Holding a large amount of inventory over time is not usually good for a business. Holding inventory means that the business has paid the costs to produce good that have not been sold. Holding too little inventory may be bad because the business risks of losing potential sales and potential market share.
The BEA identifies the impact of changes in inventories - "Changes in inventories are the smallest component of the GDP, usually less than 1% of GDP but they are much more important than their absolute size. In fact, large changes in inventories signal changes in aggregate demand and, thus, are indicators of future economic activity. As the change in inventories is a flow equal to the change in the stock of unsold goods, they are a form of investment, often referred to as involuntary investment."

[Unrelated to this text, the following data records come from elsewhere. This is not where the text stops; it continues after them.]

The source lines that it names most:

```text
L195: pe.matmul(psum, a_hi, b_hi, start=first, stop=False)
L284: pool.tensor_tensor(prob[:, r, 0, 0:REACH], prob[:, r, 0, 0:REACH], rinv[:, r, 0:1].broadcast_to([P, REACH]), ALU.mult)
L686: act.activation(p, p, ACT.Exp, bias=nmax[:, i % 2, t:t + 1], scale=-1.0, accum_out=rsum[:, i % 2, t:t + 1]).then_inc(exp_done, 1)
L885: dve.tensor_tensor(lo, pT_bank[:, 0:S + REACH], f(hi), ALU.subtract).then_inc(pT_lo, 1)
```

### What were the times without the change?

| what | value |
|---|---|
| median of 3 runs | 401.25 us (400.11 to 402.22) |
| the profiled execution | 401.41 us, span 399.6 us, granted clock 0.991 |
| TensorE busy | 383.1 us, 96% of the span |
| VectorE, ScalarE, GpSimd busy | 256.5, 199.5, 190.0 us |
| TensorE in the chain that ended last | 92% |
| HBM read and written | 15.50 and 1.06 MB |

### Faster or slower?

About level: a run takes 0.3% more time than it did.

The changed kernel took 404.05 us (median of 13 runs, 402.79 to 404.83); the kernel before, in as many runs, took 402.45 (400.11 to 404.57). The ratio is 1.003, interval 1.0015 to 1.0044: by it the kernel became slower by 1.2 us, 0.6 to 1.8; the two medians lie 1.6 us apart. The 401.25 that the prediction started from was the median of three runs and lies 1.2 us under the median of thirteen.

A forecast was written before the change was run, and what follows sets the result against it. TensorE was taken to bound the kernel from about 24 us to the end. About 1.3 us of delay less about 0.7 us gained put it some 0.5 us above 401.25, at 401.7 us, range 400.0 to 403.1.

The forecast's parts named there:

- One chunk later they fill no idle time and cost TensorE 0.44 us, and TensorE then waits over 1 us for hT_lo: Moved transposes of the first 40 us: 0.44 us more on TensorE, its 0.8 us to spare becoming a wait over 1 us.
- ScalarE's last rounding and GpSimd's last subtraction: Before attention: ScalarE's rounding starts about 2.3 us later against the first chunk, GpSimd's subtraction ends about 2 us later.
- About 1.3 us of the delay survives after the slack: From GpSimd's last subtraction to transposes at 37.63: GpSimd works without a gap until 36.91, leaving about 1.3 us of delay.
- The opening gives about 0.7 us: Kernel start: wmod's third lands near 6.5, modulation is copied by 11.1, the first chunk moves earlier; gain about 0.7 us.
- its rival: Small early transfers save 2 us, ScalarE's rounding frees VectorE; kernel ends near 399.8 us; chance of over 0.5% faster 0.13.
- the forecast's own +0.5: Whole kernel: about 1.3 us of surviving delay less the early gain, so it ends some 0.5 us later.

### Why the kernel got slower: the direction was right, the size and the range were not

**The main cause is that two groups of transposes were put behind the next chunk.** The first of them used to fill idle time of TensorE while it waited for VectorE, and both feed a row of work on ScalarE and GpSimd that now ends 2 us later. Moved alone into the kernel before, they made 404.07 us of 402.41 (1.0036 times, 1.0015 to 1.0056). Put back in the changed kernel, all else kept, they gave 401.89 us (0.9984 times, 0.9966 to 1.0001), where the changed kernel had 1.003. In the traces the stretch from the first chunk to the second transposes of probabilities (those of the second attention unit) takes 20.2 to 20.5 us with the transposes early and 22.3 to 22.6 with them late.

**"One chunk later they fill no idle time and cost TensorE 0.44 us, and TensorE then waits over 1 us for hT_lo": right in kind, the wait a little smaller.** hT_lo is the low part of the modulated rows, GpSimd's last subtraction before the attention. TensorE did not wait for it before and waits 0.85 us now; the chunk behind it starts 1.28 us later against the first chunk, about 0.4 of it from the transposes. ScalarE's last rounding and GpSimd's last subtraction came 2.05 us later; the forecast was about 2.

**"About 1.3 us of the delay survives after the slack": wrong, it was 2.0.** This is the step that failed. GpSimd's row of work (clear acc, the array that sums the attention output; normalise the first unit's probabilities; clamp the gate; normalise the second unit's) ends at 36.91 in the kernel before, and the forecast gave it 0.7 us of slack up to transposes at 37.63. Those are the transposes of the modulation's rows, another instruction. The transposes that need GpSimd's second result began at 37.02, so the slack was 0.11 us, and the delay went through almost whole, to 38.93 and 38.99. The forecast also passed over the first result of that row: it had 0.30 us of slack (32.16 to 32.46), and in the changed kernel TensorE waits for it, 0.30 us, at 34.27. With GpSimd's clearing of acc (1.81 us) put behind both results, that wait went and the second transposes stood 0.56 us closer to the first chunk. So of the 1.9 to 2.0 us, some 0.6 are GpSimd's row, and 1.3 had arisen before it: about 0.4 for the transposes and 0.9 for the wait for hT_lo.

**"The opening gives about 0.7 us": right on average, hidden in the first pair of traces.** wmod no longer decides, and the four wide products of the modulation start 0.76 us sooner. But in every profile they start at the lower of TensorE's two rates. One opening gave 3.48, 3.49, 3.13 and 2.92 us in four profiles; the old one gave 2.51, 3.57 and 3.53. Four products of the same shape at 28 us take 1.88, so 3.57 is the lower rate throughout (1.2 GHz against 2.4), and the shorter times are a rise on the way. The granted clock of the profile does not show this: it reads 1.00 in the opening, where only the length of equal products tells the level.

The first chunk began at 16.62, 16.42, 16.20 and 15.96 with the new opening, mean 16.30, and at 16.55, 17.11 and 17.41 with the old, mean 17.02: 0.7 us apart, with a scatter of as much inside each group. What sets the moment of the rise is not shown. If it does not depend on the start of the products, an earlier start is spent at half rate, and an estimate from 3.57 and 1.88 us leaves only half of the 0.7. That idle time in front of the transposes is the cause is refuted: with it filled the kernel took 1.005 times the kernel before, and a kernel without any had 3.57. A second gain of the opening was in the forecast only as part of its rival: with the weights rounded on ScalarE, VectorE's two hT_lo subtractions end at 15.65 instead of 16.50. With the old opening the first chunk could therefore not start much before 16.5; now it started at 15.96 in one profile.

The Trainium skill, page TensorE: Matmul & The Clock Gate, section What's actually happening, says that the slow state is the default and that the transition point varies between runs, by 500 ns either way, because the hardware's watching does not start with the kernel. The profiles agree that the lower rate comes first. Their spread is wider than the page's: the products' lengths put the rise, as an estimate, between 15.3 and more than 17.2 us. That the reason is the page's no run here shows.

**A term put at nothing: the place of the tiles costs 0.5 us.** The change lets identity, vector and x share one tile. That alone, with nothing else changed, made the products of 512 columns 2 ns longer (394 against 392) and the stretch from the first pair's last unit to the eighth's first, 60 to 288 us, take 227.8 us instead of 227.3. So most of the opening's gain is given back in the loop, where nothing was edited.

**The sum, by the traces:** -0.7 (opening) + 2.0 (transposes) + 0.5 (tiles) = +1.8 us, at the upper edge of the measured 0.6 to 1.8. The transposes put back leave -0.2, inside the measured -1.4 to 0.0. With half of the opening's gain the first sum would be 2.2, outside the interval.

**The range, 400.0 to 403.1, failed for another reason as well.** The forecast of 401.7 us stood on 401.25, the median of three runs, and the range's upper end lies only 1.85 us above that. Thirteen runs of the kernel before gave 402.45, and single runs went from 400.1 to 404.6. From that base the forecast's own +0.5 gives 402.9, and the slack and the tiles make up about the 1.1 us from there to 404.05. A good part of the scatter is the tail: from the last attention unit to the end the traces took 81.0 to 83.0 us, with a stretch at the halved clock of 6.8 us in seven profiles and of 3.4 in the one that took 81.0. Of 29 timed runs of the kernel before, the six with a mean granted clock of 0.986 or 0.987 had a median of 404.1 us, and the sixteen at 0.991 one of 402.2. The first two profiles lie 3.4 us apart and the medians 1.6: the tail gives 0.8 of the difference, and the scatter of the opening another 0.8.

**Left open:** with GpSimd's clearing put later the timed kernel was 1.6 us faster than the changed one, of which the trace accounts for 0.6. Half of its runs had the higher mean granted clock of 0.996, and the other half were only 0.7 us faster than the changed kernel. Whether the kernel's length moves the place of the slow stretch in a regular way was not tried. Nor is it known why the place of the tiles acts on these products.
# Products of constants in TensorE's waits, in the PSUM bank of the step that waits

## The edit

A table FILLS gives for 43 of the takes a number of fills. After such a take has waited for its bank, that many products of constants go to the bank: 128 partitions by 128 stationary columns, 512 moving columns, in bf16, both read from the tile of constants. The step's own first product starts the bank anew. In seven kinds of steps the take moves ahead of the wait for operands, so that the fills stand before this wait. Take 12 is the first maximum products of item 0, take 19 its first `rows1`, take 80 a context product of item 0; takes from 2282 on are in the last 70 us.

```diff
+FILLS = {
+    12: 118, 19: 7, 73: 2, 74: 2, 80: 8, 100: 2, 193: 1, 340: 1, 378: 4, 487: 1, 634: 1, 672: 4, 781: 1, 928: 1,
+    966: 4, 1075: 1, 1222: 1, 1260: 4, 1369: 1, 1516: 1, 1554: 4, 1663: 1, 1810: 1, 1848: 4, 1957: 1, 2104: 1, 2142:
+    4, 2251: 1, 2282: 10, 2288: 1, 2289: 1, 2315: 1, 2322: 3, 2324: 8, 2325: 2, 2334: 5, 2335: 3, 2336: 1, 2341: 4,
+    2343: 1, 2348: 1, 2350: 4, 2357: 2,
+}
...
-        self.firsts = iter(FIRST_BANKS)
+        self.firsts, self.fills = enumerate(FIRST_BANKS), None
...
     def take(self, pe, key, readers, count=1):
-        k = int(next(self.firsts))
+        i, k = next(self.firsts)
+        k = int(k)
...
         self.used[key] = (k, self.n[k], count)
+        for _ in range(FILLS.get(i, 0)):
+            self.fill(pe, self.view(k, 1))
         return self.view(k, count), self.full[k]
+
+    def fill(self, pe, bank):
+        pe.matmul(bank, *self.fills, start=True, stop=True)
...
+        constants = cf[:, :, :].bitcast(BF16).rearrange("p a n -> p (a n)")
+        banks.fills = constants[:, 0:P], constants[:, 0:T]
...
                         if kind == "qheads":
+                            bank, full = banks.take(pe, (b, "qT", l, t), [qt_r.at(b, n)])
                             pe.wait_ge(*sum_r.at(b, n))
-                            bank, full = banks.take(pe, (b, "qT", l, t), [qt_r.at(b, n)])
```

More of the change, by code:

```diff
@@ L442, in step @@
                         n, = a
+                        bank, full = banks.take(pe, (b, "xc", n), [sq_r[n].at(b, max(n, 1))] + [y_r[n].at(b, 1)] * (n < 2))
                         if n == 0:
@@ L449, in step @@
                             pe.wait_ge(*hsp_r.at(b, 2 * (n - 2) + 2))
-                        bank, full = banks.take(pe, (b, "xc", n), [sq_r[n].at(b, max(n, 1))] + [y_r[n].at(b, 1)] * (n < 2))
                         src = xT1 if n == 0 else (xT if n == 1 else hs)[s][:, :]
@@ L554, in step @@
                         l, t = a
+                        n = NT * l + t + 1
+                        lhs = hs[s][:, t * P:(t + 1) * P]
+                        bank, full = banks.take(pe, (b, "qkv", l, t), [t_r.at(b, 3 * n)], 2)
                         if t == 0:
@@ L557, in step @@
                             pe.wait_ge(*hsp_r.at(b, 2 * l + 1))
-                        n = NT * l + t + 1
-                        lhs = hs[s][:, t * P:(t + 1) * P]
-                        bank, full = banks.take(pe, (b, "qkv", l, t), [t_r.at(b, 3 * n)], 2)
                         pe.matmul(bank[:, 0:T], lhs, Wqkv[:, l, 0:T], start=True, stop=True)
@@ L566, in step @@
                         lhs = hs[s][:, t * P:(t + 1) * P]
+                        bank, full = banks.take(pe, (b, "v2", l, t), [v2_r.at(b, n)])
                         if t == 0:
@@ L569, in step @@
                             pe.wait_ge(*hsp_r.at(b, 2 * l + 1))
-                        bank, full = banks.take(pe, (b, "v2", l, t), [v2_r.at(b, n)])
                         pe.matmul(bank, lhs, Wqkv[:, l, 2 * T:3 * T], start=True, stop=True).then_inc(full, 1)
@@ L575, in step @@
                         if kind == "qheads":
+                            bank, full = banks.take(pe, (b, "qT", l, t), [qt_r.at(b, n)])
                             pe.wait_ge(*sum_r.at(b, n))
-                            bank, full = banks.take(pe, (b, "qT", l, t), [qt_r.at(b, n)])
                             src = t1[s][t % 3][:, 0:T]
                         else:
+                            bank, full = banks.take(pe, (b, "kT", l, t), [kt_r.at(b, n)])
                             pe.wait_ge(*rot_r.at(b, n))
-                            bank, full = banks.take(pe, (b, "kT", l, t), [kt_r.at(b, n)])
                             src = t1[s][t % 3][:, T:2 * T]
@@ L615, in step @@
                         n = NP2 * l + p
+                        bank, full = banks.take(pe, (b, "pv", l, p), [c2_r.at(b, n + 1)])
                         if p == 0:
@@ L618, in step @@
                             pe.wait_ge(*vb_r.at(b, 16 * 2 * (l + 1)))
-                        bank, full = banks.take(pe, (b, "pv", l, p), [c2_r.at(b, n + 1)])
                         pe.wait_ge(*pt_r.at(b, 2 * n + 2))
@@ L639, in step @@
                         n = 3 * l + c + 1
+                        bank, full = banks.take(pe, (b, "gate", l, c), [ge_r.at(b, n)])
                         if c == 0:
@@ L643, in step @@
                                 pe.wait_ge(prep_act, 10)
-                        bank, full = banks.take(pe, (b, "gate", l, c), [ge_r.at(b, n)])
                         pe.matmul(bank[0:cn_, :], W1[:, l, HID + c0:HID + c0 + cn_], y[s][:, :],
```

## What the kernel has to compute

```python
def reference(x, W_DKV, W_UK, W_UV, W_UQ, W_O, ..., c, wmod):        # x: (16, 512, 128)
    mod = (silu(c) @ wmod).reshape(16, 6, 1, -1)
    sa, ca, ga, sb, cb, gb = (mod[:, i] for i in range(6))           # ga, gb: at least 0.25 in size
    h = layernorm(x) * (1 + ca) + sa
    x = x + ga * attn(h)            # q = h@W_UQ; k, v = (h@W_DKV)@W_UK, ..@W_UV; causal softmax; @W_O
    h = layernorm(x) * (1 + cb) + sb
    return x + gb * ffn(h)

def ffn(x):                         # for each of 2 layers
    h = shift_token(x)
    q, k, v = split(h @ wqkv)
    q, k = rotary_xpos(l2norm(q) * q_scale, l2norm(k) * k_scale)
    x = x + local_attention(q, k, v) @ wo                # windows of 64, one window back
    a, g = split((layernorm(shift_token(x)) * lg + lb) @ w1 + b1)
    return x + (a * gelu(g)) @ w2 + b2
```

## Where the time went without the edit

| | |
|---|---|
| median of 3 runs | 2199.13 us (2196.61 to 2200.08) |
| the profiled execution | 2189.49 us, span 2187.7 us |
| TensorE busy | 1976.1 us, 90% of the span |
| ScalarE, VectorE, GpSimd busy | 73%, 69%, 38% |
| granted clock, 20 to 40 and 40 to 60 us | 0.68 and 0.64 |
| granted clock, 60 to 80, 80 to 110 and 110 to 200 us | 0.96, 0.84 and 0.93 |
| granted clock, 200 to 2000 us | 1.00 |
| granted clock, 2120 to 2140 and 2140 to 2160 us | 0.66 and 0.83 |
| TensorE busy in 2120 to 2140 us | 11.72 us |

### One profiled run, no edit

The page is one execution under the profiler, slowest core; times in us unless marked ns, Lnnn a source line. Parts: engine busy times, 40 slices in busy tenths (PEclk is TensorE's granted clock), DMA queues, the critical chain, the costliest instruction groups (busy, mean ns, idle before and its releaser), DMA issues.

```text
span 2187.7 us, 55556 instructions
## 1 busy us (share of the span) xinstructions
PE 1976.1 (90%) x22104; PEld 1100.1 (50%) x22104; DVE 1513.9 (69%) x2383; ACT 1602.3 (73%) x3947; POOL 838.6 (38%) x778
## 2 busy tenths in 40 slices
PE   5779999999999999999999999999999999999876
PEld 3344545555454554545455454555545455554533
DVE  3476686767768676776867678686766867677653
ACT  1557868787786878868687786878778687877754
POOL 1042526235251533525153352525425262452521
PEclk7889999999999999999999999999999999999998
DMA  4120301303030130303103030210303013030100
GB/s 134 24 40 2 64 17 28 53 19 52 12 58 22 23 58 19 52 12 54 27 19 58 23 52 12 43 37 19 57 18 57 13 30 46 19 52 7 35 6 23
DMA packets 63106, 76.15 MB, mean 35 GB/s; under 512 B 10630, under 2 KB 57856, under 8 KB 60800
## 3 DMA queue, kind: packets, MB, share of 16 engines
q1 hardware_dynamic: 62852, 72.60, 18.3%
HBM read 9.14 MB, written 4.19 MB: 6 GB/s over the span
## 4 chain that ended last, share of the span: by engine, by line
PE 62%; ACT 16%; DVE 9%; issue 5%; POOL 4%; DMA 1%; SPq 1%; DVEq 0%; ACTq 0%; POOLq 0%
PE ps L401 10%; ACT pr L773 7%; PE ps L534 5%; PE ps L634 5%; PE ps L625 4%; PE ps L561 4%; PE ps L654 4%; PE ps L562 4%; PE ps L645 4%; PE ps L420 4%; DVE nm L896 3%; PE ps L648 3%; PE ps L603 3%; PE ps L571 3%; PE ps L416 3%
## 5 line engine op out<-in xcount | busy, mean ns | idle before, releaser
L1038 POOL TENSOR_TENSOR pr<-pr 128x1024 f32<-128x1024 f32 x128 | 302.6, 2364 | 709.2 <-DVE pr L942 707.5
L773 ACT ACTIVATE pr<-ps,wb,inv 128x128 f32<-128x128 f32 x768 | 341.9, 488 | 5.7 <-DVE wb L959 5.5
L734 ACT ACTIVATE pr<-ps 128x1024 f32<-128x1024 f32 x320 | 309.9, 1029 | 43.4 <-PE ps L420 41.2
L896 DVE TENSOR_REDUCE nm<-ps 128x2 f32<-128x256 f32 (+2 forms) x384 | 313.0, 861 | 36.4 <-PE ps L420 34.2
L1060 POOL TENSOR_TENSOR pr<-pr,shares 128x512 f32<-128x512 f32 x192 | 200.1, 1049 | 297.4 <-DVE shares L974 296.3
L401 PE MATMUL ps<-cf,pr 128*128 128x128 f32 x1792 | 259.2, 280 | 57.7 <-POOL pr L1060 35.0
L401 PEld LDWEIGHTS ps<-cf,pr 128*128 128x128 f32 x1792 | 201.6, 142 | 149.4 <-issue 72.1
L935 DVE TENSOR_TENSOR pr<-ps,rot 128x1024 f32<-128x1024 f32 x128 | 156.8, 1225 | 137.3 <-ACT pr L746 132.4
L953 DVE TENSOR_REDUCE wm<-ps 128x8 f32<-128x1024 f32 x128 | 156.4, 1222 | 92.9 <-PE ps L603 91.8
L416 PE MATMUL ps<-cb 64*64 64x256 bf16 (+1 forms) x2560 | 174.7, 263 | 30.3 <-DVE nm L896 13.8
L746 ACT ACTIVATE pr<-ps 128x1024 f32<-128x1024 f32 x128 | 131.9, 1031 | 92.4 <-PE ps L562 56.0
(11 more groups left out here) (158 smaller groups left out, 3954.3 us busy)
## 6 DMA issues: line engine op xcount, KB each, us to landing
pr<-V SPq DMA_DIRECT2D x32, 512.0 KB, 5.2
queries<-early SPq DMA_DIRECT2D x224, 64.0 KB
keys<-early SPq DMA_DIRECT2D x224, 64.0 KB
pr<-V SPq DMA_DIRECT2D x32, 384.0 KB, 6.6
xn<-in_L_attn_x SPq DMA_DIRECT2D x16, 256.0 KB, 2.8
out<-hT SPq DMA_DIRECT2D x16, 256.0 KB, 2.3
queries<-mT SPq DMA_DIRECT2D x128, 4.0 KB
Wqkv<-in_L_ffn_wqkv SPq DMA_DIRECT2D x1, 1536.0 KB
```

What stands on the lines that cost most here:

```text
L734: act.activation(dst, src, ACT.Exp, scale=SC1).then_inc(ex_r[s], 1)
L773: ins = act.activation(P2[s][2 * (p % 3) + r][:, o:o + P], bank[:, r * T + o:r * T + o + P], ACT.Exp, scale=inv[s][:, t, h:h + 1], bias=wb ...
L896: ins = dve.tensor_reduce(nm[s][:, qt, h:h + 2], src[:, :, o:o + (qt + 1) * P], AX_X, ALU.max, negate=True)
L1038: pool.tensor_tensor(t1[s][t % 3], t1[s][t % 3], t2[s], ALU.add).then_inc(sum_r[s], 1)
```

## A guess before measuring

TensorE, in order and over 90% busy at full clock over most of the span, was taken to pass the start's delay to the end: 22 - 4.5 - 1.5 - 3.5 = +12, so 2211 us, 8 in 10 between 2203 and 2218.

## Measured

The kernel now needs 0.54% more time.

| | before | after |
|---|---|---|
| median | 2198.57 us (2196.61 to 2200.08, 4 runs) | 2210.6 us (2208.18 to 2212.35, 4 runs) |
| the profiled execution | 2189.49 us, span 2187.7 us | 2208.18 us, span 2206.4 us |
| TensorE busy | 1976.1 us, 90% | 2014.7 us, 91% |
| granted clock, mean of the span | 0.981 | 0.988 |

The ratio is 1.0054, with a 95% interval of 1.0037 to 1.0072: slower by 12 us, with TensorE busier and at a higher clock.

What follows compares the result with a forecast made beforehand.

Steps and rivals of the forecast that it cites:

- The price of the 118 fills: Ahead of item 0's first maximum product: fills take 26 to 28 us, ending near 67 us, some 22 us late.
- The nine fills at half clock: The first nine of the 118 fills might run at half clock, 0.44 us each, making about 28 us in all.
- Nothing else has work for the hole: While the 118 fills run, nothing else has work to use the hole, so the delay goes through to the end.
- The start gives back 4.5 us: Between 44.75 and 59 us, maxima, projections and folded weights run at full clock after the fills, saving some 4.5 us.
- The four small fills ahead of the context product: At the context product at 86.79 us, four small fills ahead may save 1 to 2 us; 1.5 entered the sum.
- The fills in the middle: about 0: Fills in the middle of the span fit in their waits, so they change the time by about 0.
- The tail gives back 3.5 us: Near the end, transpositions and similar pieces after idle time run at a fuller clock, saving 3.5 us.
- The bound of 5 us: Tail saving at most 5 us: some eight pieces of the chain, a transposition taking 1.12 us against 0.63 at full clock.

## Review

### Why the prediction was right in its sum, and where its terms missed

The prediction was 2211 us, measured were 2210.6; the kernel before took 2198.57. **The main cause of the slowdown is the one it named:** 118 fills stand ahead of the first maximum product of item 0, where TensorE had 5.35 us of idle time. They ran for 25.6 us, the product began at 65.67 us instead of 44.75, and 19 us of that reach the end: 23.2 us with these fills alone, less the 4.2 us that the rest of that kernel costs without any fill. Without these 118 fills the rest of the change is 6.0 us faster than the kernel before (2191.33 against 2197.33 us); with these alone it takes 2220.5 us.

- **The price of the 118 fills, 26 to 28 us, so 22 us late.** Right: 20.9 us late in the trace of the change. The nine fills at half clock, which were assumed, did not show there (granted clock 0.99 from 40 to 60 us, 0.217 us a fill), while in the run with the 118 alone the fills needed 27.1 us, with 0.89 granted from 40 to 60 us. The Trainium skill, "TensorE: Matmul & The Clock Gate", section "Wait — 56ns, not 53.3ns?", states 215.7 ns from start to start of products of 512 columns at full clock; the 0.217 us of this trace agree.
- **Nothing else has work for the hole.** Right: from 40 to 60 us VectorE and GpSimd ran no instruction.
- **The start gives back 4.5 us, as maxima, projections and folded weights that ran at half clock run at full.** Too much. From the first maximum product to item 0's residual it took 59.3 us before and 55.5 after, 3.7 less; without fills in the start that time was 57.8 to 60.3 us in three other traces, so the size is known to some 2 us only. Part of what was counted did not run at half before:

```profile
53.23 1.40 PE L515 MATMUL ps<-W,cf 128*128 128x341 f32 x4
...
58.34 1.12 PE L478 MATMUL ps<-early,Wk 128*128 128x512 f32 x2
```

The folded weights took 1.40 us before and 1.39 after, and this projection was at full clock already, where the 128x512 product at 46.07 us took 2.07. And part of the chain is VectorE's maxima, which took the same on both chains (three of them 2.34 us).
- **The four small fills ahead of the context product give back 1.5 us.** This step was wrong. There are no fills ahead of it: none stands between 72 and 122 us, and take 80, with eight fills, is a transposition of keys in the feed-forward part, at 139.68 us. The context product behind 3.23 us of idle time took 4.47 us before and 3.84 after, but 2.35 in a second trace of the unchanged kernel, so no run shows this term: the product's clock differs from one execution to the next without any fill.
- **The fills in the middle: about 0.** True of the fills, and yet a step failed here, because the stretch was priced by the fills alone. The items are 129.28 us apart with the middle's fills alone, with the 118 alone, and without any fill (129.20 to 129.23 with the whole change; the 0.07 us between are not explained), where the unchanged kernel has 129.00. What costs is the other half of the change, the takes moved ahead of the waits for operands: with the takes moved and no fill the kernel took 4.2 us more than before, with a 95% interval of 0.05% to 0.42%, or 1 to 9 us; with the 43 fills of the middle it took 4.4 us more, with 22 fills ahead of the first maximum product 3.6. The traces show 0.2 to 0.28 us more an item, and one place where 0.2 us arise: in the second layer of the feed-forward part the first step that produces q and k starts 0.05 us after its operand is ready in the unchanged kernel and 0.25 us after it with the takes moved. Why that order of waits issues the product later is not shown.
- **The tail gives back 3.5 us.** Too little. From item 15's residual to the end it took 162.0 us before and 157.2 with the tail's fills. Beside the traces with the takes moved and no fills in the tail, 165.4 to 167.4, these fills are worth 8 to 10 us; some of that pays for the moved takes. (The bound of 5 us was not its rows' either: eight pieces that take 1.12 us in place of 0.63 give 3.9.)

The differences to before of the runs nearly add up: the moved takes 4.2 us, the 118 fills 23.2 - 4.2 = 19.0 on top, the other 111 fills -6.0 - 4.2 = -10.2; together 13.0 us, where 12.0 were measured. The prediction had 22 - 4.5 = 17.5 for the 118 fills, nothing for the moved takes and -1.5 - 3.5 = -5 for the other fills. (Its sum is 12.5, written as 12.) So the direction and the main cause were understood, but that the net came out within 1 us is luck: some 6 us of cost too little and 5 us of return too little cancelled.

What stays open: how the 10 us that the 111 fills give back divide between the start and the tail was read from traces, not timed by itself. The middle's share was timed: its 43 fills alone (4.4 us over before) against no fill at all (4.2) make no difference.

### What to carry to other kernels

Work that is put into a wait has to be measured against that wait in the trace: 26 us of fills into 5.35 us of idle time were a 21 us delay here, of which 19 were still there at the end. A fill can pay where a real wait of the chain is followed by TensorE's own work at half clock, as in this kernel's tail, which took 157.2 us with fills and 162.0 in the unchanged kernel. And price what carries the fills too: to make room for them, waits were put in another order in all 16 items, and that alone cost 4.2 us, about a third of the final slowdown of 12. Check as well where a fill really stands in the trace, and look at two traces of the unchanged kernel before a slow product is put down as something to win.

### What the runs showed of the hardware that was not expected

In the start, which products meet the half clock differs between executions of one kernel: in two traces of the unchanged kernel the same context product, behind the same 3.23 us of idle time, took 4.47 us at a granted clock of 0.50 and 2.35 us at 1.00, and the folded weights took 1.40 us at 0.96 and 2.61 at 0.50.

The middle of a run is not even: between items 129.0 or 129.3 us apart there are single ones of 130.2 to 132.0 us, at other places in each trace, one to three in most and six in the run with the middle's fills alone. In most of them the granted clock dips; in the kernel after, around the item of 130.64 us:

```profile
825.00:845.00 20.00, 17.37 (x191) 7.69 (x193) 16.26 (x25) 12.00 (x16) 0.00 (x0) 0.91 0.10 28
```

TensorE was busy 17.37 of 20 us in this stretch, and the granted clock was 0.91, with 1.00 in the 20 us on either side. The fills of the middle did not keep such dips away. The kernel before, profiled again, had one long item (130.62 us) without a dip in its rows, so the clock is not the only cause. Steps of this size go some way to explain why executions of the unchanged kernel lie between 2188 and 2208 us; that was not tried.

"The change in real private inventories added 0.63 percentage point to the second-quarter change in real GDP, after adding 2.64 percentage points to the first-quarter change. Private businesses increased inventories $63.2 billion in the second quarter, following an increase of $44.1 billion in the first quarter and a decrease of $36.7 billion in the fourth."
"Real final sales of domestic product -- GDP less change in private inventories -- increased 1.0percent in the second quarter, compared with an increase of 1.1 percent in the first."
Gross Domestic Purchases
BEA data: "Real gross domestic purchases -- purchases by U.S. residents of goods and services wherever produced -- increased 4.9 percent in the second quarter, compared with an increase of 3.9 percent in the first." This data differs from GDP in that some goods and services may have been produced in other countries. Were we purchasing more imports in Q2?
Gross National Product
In 1991, the United States switched from using gross national product (GNP to gross domestic product GDP) as the primary measurement of production or output GDP is product produced within a country's borders. GNP is product produced by enterprises owned by a country's citizens. Using GDP essentially factors out the production from firms outside the US and the impact of trade.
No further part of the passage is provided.